++++ Available records
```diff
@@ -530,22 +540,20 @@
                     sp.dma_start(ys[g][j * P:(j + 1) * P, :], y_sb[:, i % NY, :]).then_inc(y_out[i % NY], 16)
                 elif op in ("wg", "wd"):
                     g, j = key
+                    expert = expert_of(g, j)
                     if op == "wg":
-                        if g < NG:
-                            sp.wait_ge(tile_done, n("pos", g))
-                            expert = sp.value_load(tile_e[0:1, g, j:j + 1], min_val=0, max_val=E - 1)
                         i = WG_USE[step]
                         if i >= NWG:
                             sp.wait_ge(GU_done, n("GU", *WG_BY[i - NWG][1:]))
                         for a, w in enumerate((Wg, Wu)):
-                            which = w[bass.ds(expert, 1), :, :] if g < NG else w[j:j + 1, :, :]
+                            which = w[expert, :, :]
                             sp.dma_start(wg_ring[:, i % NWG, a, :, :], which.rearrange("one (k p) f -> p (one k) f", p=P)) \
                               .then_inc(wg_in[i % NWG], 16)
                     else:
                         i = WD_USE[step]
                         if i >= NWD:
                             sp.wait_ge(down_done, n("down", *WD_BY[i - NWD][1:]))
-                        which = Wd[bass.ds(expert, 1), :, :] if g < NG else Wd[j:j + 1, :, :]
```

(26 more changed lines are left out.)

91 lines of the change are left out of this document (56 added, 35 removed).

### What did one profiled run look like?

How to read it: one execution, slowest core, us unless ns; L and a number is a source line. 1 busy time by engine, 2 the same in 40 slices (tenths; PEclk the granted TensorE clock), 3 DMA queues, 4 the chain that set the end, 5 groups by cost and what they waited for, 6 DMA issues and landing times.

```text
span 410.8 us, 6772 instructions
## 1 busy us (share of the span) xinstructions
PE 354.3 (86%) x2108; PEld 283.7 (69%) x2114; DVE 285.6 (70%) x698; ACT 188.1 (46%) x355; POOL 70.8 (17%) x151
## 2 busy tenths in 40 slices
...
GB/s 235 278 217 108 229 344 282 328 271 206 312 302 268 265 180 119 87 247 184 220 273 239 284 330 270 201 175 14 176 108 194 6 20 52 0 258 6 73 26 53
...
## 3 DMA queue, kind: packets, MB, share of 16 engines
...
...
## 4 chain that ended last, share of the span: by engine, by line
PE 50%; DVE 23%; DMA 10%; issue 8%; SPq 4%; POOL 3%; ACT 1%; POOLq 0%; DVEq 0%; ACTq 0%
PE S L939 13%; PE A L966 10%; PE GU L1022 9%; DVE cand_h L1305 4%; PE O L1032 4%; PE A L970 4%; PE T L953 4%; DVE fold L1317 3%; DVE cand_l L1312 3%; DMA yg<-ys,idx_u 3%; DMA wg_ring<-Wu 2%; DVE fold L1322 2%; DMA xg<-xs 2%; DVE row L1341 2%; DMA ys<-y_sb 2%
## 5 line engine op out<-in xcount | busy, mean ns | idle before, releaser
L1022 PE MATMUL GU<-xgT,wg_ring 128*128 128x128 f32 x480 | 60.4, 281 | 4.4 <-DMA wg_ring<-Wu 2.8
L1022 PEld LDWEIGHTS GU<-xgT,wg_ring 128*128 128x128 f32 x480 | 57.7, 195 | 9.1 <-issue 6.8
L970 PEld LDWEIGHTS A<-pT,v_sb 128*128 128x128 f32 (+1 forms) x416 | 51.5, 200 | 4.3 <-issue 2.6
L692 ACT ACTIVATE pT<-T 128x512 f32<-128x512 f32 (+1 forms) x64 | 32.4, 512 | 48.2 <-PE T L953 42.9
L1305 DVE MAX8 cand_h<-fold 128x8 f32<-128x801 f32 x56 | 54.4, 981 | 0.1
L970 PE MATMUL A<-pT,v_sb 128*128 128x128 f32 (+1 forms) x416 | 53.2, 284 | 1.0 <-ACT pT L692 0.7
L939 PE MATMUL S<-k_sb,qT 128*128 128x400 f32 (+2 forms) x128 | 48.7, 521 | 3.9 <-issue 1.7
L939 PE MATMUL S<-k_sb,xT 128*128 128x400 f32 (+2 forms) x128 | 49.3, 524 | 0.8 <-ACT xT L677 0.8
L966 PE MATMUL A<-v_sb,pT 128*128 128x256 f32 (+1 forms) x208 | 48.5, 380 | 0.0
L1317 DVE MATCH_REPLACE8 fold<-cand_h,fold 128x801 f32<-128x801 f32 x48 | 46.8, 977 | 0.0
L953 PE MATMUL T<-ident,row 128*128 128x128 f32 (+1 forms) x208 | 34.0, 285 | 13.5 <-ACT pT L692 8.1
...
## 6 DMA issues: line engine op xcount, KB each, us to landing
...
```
++++++++
Required action.
Generate an exact reproduction of all entries.

Result for this exercise.
```diff
@@ -530,22 +540,20 @@
                     sp.dma_start(ys[g][j * P:(j + 1) * P, :], y_sb[:, i % NY, :]).then_inc(y_out[i % NY], 16)
                 elif op in ("wg", "wd"):
                     g, j = key
+                    expert = expert_of(g, j)
                     if op == "wg":
-                        if g < NG:
-                            sp.wait_ge(tile_done, n("pos", g))
-                            expert = sp.value_load(tile_e[0:1, g, j:j + 1], min_val=0, max_val=E - 1)
                         i = WG_USE[step]
                         if i >= NWG:
                             sp.wait_ge(GU_done, n("GU", *WG_BY[i - NWG][1:]))
                         for a, w in enumerate((Wg, Wu)):
-                            which = w[bass.ds(expert, 1), :, :] if g < NG else w[j:j + 1, :, :]
+                            which = w[expert, :, :]
                             sp.dma_start(wg_ring[:, i % NWG, a, :, :], which.rearrange("one (k p) f -> p (one k) f", p=P)) \
                               .then_inc(wg_in[i % NWG], 16)
                     else:
                         i = WD_USE[step]
                         if i >= NWD:
                             sp.wait_ge(down_done, n("down", *WD_BY[i - NWD][1:]))
-                        which = Wd[bass.ds(expert, 1), :, :] if g < NG else Wd[j:j + 1, :, :]
```

(26 more changed lines are left out.)

91 lines of the change are left out of this document (56 added, 35 removed).

### What did one profiled run look like?

How to read it: one execution, slowest core, us unless ns; L and a number is a source line. 1 busy time by engine, 2 the same in 40 slices (tenths; PEclk the granted TensorE clock), 3 DMA queues, 4 the chain that set the end, 5 groups by cost and what they waited for, 6 DMA issues and landing times.

```text
span 410.8 us, 6772 instructions
## 1 busy us (share of the span) xinstructions
PE 354.3 (86%) x2108; PEld 283.7 (69%) x2114; DVE 285.6 (70%) x698; ACT 188.1 (46%) x355; POOL 70.8 (17%) x151
## 2 busy tenths in 40 slices
...
GB/s 235 278 217 108 229 344 282 328 271 206 312 302 268 265 180 119 87 247 184 220 273 239 284 330 270 201 175 14 176 108 194 6 20 52 0 258 6 73 26 53
...
## 3 DMA queue, kind: packets, MB, share of 16 engines
...
...
## 4 chain that ended last, share of the span: by engine, by line
PE 50%; DVE 23%; DMA 10%; issue 8%; SPq 4%; POOL 3%; ACT 1%; POOLq 0%; DVEq 0%; ACTq 0%
PE S L939 13%; PE A L966 10%; PE GU L1022 9%; DVE cand_h L1305 4%; PE O L1032 4%; PE A L970 4%; PE T L953 4%; DVE fold L1317 3%; DVE cand_l L1312 3%; DMA yg<-ys,idx_u 3%; DMA wg_ring<-Wu 2%; DVE fold L1322 2%; DMA xg<-xs 2%; DVE row L1341 2%; DMA ys<-y_sb 2%
## 5 line engine op out<-in xcount | busy, mean ns | idle before, releaser
L1022 PE MATMUL GU<-xgT,wg_ring 128*128 128x128 f32 x480 | 60.4, 281 | 4.4 <-DMA wg_ring<-Wu 2.8
L1022 PEld LDWEIGHTS GU<-xgT,wg_ring 128*128 128x128 f32 x480 | 57.7, 195 | 9.1 <-issue 6.8
L970 PEld LDWEIGHTS A<-pT,v_sb 128*128 128x128 f32 (+1 forms) x416 | 51.5, 200 | 4.3 <-issue 2.6
L692 ACT ACTIVATE pT<-T 128x512 f32<-128x512 f32 (+1 forms) x64 | 32.4, 512 | 48.2 <-PE T L953 42.9
L1305 DVE MAX8 cand_h<-fold 128x8 f32<-128x801 f32 x56 | 54.4, 981 | 0.1
L970 PE MATMUL A<-pT,v_sb 128*128 128x128 f32 (+1 forms) x416 | 53.2, 284 | 1.0 <-ACT pT L692 0.7
L939 PE MATMUL S<-k_sb,qT 128*128 128x400 f32 (+2 forms) x128 | 48.7, 521 | 3.9 <-issue 1.7
L939 PE MATMUL S<-k_sb,xT 128*128 128x400 f32 (+2 forms) x128 | 49.3, 524 | 0.8 <-ACT xT L677 0.8
L966 PE MATMUL A<-v_sb,pT 128*128 128x256 f32 (+1 forms) x208 | 48.5, 380 | 0.0
L1317 DVE MATCH_REPLACE8 fold<-cand_h,fold 128x801 f32<-128x801 f32 x48 | 46.8, 977 | 0.0
L953 PE MATMUL T<-ident,row 128*128 128x128 f32 (+1 forms) x208 | 34.0, 285 | 13.5 <-ACT pT L692 8.1
...
## 6 DMA issues: line engine op xcount, KB each, us to landing
...
```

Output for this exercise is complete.